Any thoughts/comments/concerns are appreciated!

RyanGlScott commented 1 year ago

Yes, I definitely share your pain about the memoized output being difficult to reinterpret after changes. There is an option to configure how much memoization is used (see #1330), but that doesn't ultimately address the underlying issue.

One possible thing to watch out for: I am not sure if the Hashable instance for Terms would include anything to the effect of generated unique numbers (e.g., for local variables). If so, this could cause the hash of a term to change if the order in which the uniques are generated changes. A quick search through the SAW codebase doesn't turn up anything like this, but similar issues have caused issues in GHC in the past.

samcowger commented 1 year ago

I'm unfamiliar with how/where SAW constructs local variables, except for its use of (non-unique) DeBruijn indices for bound local variables. Do you have a particular stanza of uniqueness-generation code in mind, or are you saying a codebase search turned up no such stanza? Also, iff you have a reference to one easily at hand, could you point me to an instance of this causing problems in GHC?

RyanGlScott commented 1 year ago

Do you have a particular stanza of uniqueness-generation code in mind, or are you saying a codebase search turned up no such stanza?

Mostly, I am worried about code that looks like this:

uniqCounter :: IO (IORef Int)
uniqCounter = newIORef 0

newUnique :: IO Int
newUnique = do
  modifyIORef (+1) uniqCounter
  readIORef uniqCounter

There is one occurrence of this pattern here, but as far as I can tell, this is only used to power stAppIndex. Your PR in #1830 explicitly avoids using stAppIndex in the Hashable instance for Term, which avoids that possible issue.

Also, iff you have a reference to one easily at hand, could you point me to an instance of this causing problems in GHC?

There is a GHC mega-issue that tracks sources of nondeterminism at the interface file level here. Almost all of these were caused by GHC's unique numbers leaking into the interface file format in some way, and lots of engineering had to be put into place to make the output of interface files insensitive to the order in which unique numbers were generated.

msaaltink commented 1 year ago

A related problem was discussed briefly some time ago: https://github.com/GaloisInc/saw-script/issues/1200#issuecomment-831434798 but I don't know if @robdockins made any headway on it. The idea was to have whatever memoization variables are introduced persist for the duration of a proof, so that as you take steps you retain the context as described above.

samcowger commented 1 year ago

Mostly, I am worried about code that looks like this

I see. Is the pattern used to initialize scFreshGlobalVar in Verifier.SAW.SharedTerm.mkSharedContext similar enough to potentially cause this issue, do you think? I have a small proof-of-concept that implements the workflow I described above, in which Term hashes do persist appropriately, but perhaps I ought to make sure I'm triggering local variable creation somehow.

samcowger commented 1 year ago

A related problem was discussed briefly some time ago: #1200 (comment) but I don't know if @robdockins made any headway on it.
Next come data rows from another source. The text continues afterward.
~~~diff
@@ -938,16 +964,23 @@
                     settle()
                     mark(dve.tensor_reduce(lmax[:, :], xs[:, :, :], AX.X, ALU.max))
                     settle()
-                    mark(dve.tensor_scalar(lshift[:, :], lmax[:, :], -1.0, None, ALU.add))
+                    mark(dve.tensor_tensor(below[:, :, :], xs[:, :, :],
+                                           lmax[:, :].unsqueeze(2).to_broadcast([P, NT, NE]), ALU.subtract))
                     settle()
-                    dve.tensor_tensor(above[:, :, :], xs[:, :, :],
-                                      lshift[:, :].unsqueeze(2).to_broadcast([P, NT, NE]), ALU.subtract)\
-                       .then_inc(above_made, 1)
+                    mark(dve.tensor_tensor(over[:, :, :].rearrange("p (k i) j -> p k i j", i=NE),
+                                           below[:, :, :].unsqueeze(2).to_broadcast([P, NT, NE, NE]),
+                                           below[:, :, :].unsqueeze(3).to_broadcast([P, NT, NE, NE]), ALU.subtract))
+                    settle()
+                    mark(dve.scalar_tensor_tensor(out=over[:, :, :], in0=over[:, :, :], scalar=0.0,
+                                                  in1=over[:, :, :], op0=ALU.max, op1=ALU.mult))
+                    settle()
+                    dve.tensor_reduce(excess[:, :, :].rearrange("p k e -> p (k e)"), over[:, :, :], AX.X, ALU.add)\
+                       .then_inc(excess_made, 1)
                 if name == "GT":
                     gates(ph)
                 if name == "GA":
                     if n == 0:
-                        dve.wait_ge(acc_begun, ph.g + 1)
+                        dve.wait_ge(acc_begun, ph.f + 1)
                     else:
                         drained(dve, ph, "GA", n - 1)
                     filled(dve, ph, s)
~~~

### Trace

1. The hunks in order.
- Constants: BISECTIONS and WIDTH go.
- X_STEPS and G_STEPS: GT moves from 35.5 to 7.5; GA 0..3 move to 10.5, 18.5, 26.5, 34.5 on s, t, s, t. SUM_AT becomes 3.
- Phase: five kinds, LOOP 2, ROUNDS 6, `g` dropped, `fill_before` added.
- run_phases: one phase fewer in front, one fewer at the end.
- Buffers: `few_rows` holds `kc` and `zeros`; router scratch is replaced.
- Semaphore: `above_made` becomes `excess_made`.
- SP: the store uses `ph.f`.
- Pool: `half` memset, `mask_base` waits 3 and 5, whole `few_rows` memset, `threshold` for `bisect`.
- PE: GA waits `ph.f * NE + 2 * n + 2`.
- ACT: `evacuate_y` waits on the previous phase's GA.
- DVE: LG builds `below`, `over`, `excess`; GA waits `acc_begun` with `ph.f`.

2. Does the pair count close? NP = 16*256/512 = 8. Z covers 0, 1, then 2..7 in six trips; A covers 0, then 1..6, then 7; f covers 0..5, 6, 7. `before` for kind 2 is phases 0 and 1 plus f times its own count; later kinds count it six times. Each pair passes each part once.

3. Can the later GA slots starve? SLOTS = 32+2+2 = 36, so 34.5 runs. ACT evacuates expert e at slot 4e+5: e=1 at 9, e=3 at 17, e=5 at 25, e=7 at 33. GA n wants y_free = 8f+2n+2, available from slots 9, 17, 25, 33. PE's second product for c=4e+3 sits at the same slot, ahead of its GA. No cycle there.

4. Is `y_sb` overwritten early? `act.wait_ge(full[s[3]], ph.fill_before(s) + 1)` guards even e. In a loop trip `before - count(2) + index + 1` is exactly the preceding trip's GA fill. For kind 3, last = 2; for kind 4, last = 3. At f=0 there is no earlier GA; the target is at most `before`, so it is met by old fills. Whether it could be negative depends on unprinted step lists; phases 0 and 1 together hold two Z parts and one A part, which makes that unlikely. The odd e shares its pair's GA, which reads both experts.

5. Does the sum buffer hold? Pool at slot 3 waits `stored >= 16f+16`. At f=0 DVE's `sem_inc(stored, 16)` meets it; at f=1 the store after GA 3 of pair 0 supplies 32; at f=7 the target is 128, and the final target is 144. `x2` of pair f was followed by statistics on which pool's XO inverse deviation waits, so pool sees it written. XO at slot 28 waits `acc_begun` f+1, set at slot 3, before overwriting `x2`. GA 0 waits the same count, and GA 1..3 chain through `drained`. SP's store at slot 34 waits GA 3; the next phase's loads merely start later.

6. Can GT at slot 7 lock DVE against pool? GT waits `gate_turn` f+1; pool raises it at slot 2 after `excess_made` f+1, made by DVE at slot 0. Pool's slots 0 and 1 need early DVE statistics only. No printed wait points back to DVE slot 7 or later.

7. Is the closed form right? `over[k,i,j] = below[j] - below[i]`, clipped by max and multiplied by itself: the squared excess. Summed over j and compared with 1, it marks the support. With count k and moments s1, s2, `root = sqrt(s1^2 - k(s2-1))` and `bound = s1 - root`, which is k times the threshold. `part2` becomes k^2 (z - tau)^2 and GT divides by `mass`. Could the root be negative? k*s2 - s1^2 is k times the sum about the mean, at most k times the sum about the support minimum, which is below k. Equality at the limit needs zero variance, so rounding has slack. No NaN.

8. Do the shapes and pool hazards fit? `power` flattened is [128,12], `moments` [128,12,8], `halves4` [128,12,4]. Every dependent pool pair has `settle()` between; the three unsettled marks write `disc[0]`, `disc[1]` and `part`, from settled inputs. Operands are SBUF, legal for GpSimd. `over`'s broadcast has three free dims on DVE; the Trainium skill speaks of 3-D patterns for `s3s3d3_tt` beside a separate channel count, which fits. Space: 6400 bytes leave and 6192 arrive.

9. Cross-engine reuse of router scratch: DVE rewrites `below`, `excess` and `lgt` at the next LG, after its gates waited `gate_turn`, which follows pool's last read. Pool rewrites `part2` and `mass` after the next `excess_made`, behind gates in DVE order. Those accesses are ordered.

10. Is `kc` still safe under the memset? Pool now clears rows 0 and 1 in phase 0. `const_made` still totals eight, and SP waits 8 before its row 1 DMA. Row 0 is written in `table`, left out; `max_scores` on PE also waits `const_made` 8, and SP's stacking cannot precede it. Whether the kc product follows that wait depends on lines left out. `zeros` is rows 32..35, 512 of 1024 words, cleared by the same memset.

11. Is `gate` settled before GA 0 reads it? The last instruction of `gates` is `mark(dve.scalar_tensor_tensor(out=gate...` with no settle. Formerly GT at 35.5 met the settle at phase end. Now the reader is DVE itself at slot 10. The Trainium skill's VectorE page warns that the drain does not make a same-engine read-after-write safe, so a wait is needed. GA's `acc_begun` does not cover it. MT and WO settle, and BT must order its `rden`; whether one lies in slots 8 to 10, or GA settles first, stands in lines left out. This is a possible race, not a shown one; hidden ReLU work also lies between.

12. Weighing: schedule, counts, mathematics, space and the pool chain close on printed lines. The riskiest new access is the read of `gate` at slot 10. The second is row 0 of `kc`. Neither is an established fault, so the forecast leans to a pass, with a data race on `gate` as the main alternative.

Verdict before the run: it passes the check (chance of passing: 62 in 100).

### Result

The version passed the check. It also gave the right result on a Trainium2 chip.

The idea was to have whatever memoization variables are introduced persist for the duration of a proof, so that as you take steps you retain the context as described above.
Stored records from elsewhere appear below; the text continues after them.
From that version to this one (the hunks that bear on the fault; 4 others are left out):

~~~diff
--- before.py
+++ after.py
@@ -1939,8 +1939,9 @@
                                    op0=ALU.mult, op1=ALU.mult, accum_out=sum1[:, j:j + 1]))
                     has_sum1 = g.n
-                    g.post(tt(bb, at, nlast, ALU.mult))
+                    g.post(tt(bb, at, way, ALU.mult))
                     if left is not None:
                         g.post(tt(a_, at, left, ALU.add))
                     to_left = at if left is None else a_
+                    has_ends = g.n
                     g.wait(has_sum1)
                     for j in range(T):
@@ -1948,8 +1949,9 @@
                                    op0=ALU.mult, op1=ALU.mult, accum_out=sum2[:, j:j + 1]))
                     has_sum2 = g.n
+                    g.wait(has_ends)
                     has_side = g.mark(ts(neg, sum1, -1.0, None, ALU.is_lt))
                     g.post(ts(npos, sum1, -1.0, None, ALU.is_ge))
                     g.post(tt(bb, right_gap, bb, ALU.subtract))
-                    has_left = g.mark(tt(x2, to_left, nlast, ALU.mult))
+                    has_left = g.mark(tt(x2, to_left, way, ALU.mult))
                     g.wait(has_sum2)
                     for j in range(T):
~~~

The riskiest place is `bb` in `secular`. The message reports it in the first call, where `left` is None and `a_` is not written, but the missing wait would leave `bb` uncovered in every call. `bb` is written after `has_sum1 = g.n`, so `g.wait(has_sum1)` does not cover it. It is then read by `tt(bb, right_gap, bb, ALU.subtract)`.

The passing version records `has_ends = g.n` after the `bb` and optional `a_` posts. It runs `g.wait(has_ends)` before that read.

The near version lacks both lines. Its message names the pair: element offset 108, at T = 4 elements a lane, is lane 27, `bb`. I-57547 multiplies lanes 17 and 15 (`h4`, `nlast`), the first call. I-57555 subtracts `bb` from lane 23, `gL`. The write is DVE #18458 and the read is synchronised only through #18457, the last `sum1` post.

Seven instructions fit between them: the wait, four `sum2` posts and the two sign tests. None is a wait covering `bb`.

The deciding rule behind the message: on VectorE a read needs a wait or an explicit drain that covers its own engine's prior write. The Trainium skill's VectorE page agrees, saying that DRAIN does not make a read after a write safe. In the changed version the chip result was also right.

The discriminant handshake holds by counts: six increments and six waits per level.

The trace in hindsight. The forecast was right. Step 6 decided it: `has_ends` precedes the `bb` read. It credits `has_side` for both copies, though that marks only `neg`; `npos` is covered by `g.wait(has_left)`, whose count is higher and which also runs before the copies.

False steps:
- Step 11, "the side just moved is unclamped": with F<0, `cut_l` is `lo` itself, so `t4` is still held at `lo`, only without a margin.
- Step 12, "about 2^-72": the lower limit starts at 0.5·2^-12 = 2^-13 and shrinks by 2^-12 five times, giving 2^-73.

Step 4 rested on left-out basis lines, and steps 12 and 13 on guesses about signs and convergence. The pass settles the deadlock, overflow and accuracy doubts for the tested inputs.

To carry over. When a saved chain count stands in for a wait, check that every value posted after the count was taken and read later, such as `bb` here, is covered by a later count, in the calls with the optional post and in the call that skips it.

Ah, thanks for the reference, I hadn't seen that issue! To implement that sort of "intra-proof" memoization variable determinism, I believe it would suffice to make memoization variables be/involve stAppIndex. Maybe that's a change we should also consider, though ideally implementing "inter-proof" memoization variable determinism should give us the former for free.
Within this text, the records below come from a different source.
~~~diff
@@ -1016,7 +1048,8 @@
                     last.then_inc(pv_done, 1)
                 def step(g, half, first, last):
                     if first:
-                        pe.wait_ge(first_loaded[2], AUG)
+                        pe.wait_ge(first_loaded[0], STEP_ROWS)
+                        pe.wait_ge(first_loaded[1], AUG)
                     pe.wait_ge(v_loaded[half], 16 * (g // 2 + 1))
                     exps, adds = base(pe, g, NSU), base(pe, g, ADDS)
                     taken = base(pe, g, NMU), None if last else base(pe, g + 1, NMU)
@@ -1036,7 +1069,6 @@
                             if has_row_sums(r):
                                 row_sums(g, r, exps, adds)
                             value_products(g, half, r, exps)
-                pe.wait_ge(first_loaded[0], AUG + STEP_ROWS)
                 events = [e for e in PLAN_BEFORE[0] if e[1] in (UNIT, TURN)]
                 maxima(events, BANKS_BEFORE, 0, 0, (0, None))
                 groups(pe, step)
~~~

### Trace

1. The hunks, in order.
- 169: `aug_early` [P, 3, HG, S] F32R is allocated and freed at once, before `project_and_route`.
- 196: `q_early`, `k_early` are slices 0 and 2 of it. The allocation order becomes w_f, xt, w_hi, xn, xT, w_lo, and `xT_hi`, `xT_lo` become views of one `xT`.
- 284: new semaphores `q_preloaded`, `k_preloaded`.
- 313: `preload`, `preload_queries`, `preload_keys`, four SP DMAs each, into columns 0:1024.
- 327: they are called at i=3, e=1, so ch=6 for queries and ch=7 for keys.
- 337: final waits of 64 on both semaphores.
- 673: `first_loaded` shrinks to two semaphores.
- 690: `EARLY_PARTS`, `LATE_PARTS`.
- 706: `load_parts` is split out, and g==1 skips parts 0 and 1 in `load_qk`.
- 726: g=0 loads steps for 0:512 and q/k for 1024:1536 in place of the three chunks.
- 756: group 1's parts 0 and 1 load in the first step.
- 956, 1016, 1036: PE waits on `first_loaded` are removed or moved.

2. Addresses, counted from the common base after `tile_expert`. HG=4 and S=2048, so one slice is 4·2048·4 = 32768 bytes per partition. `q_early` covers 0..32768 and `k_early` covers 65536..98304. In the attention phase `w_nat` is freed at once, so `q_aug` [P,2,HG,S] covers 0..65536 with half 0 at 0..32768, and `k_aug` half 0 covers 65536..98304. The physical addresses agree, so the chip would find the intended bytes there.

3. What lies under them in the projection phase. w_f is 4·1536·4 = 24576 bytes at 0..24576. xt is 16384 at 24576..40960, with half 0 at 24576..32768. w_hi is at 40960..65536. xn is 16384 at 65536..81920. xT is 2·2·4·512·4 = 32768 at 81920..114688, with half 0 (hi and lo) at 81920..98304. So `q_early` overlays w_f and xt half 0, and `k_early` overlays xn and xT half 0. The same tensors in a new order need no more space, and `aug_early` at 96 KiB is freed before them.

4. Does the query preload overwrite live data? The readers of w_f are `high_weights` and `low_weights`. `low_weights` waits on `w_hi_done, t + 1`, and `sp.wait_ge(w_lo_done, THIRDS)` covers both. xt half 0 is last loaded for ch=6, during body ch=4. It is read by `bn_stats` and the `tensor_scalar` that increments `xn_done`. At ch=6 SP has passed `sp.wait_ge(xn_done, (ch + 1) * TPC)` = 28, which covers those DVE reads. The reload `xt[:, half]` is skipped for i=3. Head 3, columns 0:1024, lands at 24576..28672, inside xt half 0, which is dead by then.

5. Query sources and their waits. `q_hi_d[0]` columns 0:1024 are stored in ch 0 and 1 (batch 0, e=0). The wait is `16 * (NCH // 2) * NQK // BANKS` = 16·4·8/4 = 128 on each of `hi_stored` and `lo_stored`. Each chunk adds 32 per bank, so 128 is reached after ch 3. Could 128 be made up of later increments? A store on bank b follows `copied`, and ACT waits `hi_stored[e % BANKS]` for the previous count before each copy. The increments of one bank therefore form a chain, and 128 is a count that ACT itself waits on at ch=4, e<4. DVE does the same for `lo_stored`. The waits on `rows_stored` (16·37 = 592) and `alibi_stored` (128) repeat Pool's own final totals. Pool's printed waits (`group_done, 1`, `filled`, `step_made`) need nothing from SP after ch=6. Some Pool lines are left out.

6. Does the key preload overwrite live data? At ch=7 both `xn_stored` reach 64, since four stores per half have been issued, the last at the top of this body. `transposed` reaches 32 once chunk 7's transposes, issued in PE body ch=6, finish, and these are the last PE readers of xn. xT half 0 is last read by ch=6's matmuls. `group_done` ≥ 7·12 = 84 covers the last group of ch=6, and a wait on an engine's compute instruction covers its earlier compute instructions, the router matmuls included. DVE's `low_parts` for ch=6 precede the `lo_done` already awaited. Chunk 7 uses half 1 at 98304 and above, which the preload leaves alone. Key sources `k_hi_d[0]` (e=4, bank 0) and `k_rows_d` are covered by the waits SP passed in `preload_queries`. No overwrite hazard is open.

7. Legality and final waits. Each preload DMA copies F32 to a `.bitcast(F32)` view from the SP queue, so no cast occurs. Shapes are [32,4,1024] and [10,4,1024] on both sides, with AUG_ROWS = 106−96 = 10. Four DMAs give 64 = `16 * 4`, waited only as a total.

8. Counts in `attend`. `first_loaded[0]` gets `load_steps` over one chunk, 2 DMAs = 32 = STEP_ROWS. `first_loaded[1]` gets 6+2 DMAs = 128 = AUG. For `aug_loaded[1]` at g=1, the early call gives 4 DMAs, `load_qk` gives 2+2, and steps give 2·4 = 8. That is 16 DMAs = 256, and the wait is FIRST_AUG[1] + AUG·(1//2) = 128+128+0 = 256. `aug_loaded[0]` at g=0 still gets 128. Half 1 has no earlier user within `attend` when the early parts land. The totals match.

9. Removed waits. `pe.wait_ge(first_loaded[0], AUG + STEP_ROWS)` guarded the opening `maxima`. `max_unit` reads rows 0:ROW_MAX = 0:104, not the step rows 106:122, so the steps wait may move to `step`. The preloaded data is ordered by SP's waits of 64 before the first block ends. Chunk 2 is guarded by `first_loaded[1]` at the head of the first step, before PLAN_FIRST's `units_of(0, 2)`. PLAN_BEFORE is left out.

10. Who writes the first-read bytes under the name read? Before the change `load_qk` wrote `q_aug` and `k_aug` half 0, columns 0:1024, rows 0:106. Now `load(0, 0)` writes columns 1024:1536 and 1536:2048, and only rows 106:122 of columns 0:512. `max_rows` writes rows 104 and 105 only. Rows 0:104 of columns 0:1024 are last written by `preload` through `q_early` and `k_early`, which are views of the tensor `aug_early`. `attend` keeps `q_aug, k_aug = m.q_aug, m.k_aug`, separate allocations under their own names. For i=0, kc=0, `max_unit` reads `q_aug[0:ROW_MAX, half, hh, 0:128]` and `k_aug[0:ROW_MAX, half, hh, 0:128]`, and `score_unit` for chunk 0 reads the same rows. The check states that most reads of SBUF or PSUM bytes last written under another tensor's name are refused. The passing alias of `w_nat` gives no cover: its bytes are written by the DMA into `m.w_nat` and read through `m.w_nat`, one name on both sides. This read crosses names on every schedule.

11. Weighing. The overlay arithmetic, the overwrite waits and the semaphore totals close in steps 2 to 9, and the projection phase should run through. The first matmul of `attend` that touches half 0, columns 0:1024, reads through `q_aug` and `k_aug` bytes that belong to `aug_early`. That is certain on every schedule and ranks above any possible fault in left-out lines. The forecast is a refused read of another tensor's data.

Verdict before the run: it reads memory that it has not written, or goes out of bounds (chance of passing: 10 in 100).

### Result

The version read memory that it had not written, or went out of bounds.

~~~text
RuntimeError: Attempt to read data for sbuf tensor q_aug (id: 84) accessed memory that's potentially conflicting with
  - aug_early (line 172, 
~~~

RyanGlScott commented 1 year ago

Is the pattern used to initialize scFreshGlobalVar in Verifier.SAW.SharedTerm.mkSharedContext similar enough to potentially cause this issue, do you think?

I think it does have the potential to cause problems, at the very least. The real question is if the value of these scFreshGlobalVars can be observed by the user in some way. If we design things well, then this shouldn't be the case, but I haven't looked deeply enough at scFreshGlobalVars use sites to say for sure.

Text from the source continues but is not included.